Carpenter Shannon L, Lieff Susan, Howard Thad A, Eggleston Barry, Ware Russell E
Division of Hematology/Oncology, Department of Pediatrics, University of Texas Health Science Center, San Antonio, Texas 78207, USA.
Am J Hematol. 2008 Oct;83(10):800-3. doi: 10.1002/ajh.21264.
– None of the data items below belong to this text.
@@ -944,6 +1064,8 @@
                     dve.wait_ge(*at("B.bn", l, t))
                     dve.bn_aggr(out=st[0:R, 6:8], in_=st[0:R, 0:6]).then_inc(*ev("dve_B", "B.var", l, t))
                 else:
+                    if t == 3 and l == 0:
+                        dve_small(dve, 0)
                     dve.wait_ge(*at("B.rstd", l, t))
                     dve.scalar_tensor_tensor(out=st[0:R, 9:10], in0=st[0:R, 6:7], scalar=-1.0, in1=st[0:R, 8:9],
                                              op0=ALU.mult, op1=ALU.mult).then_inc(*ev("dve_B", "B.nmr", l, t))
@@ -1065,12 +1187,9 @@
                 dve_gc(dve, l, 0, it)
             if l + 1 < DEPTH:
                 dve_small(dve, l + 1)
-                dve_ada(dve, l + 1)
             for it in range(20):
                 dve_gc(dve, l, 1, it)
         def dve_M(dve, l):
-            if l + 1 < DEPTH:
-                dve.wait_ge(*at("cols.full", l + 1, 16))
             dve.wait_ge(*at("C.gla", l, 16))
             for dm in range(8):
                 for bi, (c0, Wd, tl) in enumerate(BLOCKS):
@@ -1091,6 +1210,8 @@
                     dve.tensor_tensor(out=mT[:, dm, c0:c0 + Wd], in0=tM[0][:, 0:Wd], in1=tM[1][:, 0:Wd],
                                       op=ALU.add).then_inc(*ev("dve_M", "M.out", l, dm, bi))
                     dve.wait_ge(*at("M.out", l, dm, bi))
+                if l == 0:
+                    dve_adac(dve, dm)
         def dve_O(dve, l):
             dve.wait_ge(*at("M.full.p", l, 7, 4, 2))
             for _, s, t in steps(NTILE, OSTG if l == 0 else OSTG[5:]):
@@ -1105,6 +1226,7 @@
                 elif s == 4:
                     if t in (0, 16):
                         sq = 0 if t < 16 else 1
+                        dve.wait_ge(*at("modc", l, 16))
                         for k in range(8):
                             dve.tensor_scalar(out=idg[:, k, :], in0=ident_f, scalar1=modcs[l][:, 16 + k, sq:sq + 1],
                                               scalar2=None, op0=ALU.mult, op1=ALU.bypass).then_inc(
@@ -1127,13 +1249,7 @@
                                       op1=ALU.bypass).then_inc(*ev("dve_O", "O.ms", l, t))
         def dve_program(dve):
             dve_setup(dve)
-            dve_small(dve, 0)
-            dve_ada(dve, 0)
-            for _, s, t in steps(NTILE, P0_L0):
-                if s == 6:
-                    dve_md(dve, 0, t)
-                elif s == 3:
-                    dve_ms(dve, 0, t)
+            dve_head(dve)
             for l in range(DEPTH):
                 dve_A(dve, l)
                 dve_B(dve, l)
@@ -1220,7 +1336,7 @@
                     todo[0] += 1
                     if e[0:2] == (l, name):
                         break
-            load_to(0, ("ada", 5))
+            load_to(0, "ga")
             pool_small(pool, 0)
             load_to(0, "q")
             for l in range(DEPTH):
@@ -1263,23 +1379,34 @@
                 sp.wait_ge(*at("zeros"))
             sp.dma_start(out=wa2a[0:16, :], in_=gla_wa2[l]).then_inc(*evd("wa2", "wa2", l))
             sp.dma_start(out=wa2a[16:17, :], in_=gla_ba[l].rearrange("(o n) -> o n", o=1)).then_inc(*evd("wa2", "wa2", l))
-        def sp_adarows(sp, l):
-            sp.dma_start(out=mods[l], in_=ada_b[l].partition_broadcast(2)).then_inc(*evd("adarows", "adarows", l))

Genetic modifiers contribute to phenotypic variability in patients with sickle cell anemia (SCA). The influence of the bilirubin UDP-glucuronosyltransferase (UGT) 1A1 (TA)(n)TAA promoter polymorphism on bilirubin levels and gallbladder disease in SCA was examined using prospectively collected data from the Cooperative Study of Sickle Cell Disease. A total of 324 children with HbSS (median age 6.9 years) had UGT1A1 genotyping; 243 (75%) had common (TA)(6) or (TA)(7) alleles, whereas 81 (25.0%) had variant (TA)(5) or (TA)(8) alleles. The UGT1A1 genotype significantly influenced average bilirubin levels for the common alleles: 6/6 genotype = 2.36 +/- 1.13 mg/dL, 6/7 genotype = 2.90 +/- 1.54 mg/dL, and 7/7 genotype = 4.24 +/- 2.11 mg/dL (P < 0.0001). Thirty-nine percent of children with the 7/7 genotype had documented gallbladder disease, compared with 18.2% with the 6/7 genotype and only 9.9% with the wildtype 6/6 UGT1A1 genotype (P = 0.001). To analyze the (TA)(5) and (TA)(8) variant alleles, three groups were generated, showing increasing bilirubin levels with increasing TA repeats and age. Group 3 (genotypes 6/8, 7/7, and 7/8) had a significantly greater rate of bilirubin change than Groups 1 (genotypes 5/6, 5/7, and 6/6) or 2 (genotype 6/7). These results validate previous smaller studies and confirm that the UGT1A1 promoter polymorphism exerts a powerful influence on bilirubin levels and the development of gallbladder disease in children with SCA. UGT1A1 genotyping should be considered as a screening tool for predicting children most likely to develop gallbladder disease at a young age.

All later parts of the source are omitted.